Traditional life insurance pays money to your dependents upon your death. But did you know that some life insurance products allow you to access funds before you die? The two main products that offer this feature are whole life insurance and universal life insurance.
Whole life insurance
Unlike a fixed-term policy, which expires after a set number of years, whole life insurance covers you until the day you die. It’s a bit more expensive than a fixed-term policy, but part of your premium each month is put aside in a reserve. This is known as the policy’s “cash value,” and you can borrow from it during retirement.
Usually, these loans are tax-free, but you will be charged interest, which you can pay straight away or defer. If you defer the interest owed, it will be debited from the policy’s death benefit, reducing the money your dependents get upon your death.
Universal life insurance
Universal life insurance is similar to whole life insurance, with two main differences. The first is that the cash value of a universal policy is invested and generates returns so that your money keeps growing. This means that you can borrow more, but will still need to pay interest on the loan.
The second difference is that unlike whole life policies, which have set premiums, universal life policies allow you to vary your premium amount. You can also add extra funds to the cash value investments. Or if you experience financial difficulties, you can pay less, which gives you a lot of flexibility.
How do taxes affect my retirement income?
Retirement accounts have a range of tax benefits that you can take advantage of.
For example, if you have a Roth IRA account, you pay tax when you put money into the account, but your withdrawals in retirement will be tax-free. Depending on your income tax rate at retirement, this could save you 10-37% in taxes.

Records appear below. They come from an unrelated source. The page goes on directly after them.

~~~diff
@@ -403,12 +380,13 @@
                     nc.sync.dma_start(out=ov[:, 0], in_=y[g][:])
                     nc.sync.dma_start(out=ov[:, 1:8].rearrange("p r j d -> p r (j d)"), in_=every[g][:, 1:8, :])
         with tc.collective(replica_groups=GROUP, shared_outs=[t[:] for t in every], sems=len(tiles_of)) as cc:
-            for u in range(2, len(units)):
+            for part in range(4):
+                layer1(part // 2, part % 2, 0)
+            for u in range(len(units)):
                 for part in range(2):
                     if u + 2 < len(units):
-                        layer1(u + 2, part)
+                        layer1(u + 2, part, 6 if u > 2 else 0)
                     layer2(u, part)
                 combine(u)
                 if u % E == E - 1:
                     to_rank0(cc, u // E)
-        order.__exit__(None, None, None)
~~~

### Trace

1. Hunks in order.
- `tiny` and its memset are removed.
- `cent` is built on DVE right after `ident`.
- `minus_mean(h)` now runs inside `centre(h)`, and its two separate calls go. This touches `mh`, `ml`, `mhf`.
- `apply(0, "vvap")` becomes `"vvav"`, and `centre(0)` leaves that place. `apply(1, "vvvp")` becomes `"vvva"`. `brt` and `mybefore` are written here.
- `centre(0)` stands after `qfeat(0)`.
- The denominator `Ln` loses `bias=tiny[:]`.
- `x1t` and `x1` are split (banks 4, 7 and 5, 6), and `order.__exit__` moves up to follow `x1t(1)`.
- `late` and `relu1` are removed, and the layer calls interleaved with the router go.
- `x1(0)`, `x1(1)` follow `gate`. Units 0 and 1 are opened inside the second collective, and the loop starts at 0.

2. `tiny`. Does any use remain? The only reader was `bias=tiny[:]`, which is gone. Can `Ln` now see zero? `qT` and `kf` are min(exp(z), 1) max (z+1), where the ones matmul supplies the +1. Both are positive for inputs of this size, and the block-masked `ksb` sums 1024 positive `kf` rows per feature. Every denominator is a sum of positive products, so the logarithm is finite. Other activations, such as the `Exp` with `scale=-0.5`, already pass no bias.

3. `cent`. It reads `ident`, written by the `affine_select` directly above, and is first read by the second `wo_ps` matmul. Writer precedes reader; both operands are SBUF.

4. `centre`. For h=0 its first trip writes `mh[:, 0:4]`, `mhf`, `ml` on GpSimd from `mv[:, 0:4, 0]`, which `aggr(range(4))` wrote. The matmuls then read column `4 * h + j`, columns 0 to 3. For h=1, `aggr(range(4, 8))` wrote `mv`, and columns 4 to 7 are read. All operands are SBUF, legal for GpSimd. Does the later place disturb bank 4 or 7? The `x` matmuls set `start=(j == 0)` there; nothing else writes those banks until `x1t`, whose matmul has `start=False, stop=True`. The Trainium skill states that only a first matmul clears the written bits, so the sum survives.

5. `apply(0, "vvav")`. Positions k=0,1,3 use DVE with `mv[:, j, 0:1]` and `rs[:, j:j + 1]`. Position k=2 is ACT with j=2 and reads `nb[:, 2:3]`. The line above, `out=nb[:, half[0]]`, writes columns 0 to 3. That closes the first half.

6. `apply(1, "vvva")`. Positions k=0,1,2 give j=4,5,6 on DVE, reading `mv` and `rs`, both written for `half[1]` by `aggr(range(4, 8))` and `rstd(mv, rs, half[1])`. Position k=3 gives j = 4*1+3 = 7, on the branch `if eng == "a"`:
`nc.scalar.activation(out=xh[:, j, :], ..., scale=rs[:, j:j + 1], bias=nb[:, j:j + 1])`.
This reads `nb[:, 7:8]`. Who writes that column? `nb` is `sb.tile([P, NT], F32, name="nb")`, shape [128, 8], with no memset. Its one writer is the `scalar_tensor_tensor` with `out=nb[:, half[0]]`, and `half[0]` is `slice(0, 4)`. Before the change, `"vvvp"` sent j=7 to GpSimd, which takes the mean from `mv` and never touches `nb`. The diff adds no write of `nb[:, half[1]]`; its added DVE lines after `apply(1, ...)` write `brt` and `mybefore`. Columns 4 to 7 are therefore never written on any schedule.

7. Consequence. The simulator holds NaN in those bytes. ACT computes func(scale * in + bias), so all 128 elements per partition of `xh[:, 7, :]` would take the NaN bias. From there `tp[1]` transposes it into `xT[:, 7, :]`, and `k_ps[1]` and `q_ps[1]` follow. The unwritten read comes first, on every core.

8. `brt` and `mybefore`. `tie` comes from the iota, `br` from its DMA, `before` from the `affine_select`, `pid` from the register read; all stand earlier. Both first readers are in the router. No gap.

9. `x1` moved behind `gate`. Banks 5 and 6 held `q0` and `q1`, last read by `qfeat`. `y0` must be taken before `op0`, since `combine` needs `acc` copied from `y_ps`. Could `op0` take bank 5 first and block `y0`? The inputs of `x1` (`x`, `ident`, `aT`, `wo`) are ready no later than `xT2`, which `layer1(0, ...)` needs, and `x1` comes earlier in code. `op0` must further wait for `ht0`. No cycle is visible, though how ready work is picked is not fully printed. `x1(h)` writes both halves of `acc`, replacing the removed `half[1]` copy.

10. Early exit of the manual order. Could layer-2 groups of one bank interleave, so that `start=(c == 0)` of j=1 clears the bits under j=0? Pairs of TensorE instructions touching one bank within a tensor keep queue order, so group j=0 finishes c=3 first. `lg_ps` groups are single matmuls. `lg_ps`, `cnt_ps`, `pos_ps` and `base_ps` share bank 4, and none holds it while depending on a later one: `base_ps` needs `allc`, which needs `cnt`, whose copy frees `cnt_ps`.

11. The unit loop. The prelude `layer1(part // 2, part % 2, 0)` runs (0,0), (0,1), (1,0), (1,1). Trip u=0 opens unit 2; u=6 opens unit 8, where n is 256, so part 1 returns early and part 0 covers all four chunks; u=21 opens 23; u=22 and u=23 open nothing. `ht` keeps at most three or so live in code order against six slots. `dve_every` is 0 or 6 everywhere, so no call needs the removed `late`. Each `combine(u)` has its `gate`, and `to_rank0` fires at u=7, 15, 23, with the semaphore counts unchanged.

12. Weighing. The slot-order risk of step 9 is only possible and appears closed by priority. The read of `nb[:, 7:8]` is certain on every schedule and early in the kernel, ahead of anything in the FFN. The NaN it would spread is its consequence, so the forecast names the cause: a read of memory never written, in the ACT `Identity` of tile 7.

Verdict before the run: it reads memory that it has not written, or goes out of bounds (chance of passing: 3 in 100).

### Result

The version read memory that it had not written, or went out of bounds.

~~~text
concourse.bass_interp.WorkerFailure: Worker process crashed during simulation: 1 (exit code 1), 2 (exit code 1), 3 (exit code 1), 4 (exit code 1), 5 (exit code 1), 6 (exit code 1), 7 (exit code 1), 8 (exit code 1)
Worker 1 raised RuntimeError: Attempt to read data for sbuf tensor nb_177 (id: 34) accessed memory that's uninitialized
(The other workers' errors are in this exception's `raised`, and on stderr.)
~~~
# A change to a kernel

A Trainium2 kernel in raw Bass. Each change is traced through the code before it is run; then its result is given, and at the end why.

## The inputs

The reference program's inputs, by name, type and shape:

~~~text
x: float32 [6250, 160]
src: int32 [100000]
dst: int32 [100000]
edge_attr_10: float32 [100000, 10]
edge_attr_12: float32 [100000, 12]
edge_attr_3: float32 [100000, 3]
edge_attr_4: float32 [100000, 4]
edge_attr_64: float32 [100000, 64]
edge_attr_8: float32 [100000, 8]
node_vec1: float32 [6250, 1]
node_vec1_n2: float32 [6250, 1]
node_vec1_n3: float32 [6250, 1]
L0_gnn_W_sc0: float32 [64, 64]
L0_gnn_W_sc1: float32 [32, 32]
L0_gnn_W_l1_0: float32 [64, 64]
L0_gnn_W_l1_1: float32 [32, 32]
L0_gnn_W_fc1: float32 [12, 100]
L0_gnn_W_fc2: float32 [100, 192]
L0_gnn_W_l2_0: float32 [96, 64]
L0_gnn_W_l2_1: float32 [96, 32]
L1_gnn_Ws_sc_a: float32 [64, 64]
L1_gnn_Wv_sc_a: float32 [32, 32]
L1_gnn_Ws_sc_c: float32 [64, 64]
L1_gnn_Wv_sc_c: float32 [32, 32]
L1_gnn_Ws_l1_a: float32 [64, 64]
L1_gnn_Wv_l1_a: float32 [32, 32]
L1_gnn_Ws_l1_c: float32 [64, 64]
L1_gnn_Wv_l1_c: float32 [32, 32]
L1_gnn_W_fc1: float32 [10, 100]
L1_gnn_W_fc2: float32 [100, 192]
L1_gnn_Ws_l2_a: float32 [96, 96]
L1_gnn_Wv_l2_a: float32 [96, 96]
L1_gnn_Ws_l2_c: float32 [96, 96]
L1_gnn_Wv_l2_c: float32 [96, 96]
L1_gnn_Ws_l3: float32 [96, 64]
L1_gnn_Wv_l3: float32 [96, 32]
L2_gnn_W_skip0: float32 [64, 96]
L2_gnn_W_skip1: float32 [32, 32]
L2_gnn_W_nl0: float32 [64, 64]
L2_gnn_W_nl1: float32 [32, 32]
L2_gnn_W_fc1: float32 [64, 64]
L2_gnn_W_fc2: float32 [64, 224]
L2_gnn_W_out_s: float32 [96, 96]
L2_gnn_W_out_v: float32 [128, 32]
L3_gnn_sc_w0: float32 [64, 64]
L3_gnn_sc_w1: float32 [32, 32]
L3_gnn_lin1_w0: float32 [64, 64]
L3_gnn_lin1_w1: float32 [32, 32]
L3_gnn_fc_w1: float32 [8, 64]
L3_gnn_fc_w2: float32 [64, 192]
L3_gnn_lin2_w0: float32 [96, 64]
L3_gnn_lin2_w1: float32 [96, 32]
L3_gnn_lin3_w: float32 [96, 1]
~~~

Regular 401k distributions, on the other hand, are taxed as income in retirement. However, you save on taxes when you contribute to a 401k during your working years.

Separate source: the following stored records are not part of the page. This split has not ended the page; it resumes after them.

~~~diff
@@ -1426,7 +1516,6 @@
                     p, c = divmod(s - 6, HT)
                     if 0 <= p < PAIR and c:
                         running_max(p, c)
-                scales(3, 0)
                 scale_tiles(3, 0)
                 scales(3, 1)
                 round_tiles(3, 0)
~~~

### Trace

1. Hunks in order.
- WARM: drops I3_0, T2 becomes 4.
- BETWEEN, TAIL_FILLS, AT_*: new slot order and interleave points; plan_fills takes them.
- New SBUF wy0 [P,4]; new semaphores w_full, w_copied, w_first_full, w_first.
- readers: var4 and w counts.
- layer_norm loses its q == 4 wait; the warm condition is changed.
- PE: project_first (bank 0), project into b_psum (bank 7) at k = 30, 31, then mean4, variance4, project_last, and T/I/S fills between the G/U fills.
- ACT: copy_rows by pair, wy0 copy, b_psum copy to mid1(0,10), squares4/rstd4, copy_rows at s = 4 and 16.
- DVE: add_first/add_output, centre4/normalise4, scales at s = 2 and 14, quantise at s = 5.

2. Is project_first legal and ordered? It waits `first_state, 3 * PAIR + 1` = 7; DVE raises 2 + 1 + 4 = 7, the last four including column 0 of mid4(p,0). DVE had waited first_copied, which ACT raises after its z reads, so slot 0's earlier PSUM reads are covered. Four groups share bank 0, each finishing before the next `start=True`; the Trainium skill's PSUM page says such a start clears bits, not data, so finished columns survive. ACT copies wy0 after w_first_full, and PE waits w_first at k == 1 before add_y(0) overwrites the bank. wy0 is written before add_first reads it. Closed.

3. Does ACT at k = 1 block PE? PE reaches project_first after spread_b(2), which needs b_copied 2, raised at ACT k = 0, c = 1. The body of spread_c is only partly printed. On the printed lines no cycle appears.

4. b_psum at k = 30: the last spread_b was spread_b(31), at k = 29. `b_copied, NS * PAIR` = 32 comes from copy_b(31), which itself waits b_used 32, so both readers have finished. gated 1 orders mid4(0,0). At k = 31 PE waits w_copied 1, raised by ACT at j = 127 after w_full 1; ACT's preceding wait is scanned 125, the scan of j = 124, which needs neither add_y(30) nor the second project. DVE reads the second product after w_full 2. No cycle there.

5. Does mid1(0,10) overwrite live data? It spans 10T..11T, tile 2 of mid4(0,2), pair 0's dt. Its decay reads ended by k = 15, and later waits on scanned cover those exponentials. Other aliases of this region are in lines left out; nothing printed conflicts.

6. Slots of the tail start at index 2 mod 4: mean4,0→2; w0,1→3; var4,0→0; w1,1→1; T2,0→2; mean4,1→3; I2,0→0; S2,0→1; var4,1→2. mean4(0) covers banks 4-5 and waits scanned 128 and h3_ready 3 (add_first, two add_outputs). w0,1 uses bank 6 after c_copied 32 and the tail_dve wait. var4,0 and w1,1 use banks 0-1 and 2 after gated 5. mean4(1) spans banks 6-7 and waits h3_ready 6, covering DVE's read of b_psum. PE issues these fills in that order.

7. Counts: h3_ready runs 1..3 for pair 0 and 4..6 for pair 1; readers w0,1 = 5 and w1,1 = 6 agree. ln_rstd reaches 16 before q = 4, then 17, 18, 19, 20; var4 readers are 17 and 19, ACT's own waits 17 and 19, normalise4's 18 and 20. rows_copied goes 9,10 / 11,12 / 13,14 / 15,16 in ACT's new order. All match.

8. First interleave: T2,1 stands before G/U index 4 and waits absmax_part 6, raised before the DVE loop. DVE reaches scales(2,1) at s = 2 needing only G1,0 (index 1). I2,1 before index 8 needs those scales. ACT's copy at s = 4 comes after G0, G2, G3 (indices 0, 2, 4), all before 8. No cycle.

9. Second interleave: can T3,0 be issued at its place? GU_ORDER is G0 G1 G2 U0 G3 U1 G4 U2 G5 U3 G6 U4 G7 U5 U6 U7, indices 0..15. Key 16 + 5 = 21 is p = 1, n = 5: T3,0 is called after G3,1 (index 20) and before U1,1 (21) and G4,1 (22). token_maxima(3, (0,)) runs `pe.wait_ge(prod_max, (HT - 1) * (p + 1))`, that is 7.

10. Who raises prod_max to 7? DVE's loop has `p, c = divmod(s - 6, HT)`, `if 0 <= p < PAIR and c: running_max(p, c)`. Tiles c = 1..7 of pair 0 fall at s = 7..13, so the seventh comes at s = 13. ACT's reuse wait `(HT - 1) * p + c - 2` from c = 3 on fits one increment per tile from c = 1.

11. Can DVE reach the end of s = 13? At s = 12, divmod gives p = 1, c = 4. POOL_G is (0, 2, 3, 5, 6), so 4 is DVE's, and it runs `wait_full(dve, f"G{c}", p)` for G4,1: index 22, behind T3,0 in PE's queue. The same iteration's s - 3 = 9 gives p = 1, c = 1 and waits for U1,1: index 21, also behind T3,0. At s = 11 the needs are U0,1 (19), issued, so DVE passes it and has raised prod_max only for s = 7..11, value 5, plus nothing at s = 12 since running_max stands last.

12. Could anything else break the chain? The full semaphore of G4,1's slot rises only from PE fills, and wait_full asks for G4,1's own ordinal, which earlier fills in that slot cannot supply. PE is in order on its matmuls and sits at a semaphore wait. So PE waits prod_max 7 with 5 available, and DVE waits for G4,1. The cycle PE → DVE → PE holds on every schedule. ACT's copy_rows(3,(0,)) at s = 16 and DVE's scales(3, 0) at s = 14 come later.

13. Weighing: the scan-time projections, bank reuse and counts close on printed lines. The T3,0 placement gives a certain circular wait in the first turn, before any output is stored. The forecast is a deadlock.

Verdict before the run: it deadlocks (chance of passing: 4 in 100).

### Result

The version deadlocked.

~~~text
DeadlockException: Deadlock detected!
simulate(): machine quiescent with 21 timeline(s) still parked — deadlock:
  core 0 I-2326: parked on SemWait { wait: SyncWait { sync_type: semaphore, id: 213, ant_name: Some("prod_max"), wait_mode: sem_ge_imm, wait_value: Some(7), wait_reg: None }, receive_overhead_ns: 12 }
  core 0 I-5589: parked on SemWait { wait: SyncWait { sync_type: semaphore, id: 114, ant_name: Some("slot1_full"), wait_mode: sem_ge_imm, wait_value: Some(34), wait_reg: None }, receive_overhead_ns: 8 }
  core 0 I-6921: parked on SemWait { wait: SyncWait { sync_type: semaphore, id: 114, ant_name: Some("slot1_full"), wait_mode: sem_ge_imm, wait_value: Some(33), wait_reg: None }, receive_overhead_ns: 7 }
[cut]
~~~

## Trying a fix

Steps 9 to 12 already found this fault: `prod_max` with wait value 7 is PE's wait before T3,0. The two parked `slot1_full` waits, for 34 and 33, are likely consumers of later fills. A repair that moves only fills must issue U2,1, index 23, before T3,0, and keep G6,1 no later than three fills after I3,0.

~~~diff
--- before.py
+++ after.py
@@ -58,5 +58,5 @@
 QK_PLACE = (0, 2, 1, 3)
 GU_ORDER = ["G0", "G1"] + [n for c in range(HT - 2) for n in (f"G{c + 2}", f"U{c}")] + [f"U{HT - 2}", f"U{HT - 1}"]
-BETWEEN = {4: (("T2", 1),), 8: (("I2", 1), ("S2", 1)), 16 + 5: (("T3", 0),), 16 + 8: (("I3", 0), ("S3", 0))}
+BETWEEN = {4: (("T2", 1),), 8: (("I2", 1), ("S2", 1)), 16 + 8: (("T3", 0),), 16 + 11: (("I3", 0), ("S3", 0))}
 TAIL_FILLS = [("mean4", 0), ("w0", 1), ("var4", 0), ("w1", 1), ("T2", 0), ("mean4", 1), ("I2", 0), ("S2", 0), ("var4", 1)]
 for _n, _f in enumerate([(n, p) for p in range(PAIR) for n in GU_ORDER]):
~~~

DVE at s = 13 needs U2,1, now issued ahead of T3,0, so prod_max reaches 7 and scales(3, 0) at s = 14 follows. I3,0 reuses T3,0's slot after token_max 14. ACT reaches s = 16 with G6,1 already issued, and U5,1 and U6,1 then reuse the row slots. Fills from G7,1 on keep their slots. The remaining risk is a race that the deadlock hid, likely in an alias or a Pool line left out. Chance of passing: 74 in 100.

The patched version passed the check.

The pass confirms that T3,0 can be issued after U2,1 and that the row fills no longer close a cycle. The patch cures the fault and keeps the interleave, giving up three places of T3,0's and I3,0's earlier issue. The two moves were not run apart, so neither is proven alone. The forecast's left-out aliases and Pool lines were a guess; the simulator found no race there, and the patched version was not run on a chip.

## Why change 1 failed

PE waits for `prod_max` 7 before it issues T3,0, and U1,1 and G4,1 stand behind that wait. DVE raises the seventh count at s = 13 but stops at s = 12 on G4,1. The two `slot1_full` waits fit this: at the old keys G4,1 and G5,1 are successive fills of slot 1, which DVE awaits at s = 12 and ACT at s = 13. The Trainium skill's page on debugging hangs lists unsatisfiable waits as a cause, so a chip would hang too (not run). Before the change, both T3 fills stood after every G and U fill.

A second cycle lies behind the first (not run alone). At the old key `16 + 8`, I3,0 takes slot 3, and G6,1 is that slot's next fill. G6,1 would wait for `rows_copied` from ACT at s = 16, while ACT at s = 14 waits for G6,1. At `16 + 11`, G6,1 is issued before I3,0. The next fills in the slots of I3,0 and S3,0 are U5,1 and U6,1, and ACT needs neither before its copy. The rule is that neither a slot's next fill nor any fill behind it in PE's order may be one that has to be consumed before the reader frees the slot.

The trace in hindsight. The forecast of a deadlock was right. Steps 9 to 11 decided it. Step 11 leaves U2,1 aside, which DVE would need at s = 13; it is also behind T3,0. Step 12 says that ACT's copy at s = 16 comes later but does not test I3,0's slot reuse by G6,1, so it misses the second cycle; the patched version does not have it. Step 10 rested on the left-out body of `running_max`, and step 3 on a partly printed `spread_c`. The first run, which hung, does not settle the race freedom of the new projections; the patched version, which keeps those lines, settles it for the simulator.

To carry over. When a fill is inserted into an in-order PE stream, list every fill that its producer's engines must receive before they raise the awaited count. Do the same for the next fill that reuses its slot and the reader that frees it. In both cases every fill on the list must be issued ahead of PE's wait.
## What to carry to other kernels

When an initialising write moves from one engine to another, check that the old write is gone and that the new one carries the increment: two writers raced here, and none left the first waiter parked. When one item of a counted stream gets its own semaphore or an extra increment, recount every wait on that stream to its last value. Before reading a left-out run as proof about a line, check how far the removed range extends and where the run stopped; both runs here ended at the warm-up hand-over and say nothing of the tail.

Income from Social Security also comes with tax benefits. If your retirement income is less than $25,000 (or $34,000 for a married couple), your Social Security benefits are tax-free. Up to 50% of your benefits are taxable if you’re a mid-income earner. High earners are taxed on up to 85% of their Social Security benefits.
It’s likely that at least one of your income sources can be tax-advantaged, which makes a difference in how much you will need to save for retirement.

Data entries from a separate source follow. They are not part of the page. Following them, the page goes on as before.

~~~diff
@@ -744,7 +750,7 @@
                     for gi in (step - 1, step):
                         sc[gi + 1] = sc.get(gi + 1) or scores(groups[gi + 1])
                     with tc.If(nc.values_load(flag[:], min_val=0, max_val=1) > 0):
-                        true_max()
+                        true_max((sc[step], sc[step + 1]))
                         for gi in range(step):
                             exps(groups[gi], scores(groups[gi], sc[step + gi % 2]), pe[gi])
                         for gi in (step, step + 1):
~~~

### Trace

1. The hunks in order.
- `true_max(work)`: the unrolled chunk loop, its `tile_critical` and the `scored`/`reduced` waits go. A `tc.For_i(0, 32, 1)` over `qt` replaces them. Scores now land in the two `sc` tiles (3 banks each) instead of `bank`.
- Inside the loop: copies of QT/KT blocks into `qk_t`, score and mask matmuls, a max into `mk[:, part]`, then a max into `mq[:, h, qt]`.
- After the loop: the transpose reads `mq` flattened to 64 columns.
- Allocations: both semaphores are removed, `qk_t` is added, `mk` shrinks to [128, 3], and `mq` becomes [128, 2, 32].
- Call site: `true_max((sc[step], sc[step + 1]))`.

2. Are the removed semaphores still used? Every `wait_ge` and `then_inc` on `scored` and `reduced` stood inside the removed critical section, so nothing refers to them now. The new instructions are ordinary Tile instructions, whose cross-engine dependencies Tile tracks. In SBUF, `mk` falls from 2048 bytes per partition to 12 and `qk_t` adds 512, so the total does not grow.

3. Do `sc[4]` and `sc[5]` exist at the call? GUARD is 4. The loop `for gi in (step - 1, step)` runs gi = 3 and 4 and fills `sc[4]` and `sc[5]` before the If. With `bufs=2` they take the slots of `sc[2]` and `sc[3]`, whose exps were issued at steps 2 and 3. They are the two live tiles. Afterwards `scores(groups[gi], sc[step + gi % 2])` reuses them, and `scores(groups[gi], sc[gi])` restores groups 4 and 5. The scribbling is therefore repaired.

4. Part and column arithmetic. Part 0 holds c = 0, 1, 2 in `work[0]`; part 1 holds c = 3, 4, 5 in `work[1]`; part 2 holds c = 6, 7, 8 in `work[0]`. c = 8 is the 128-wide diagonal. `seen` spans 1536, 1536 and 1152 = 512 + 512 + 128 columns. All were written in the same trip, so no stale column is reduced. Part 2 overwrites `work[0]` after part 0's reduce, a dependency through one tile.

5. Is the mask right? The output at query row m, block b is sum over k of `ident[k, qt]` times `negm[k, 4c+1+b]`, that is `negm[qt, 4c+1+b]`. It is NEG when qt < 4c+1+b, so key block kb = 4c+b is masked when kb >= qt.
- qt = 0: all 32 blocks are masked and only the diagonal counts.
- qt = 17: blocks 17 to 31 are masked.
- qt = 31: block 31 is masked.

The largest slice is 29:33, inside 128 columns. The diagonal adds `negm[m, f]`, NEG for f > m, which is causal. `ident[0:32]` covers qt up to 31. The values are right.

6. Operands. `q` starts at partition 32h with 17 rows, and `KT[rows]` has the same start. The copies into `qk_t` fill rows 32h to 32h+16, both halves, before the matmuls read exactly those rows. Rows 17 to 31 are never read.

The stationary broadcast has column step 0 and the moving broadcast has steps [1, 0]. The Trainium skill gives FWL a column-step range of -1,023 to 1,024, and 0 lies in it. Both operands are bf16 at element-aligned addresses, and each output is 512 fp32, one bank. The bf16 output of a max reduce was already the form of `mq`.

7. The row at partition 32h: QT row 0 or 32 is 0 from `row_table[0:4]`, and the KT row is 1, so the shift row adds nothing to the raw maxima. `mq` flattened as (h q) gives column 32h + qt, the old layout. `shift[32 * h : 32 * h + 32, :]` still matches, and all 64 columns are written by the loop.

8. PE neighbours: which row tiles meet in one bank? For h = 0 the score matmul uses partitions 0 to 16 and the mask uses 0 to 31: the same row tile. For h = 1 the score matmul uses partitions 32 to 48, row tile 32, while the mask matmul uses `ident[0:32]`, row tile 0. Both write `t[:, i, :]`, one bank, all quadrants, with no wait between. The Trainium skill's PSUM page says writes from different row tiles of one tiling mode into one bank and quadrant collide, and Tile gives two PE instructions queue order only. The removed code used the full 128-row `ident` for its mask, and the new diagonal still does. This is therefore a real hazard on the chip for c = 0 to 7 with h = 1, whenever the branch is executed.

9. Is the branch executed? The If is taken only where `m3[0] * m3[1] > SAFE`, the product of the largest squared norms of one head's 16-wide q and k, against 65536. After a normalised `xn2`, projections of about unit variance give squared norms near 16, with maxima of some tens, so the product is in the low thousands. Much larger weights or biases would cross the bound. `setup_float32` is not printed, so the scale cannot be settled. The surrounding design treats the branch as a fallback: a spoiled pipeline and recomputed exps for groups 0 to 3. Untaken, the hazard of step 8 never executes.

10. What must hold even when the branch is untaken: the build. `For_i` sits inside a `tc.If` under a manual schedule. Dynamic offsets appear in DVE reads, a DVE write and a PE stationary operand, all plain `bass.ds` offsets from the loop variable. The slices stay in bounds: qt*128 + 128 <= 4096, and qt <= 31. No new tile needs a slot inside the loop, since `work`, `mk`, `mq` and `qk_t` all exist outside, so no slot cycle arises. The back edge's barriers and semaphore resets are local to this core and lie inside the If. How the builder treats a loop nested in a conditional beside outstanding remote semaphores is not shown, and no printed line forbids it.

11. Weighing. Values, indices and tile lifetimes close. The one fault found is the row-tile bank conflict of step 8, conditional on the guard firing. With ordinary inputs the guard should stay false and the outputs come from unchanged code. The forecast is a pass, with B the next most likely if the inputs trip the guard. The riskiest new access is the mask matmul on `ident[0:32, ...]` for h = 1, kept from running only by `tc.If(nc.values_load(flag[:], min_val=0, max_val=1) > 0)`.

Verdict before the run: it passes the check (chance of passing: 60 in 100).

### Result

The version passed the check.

What can change your income needs in retirement?
Any kind of life change that affects you financially may impact your retirement plans. Examples include:
- unexpected illness, which can lead to high medical bills
- divorce or the death of a spouse, or
- your adult kids moving back in and becoming financially dependent on you again
A downturn in the stock market can also impact your retirement savings.
So how can you protect yourself against these kinds of financial shocks?
You may want to save extra so that you have a buffer if things change. The earlier you start saving, the more time your money has to generate investment returns.
Owning your home can also help since you can take out a reverse mortgage or sell it if you need cash. It can also reduce your monthly expenses compared to having to pay rent.
Be flexible about work
With medical advancements, most people are still fit and healthy when they reach 65, and some of us are expected to live beyond 100 years. Funding 30 to 40 years of retirement can be an enormous financial strain, and governments around the world are considering extending the pension eligibility age beyond 67.
It’s important to factor these considerations into your retirement plan. You may need to work beyond the age of 65, either full- or part-time. What career changes can you make now to set yourself up for flexible, enjoyable work in your golden years?
Just as we all live unique lives, we will all have unique retirements with very different financial needs. Though financial planning can seem as impossible as predicting the future, there are many things you can do to set yourself on the road to your ideal retirement. The key is to start planning early so that you can enjoy your golden years.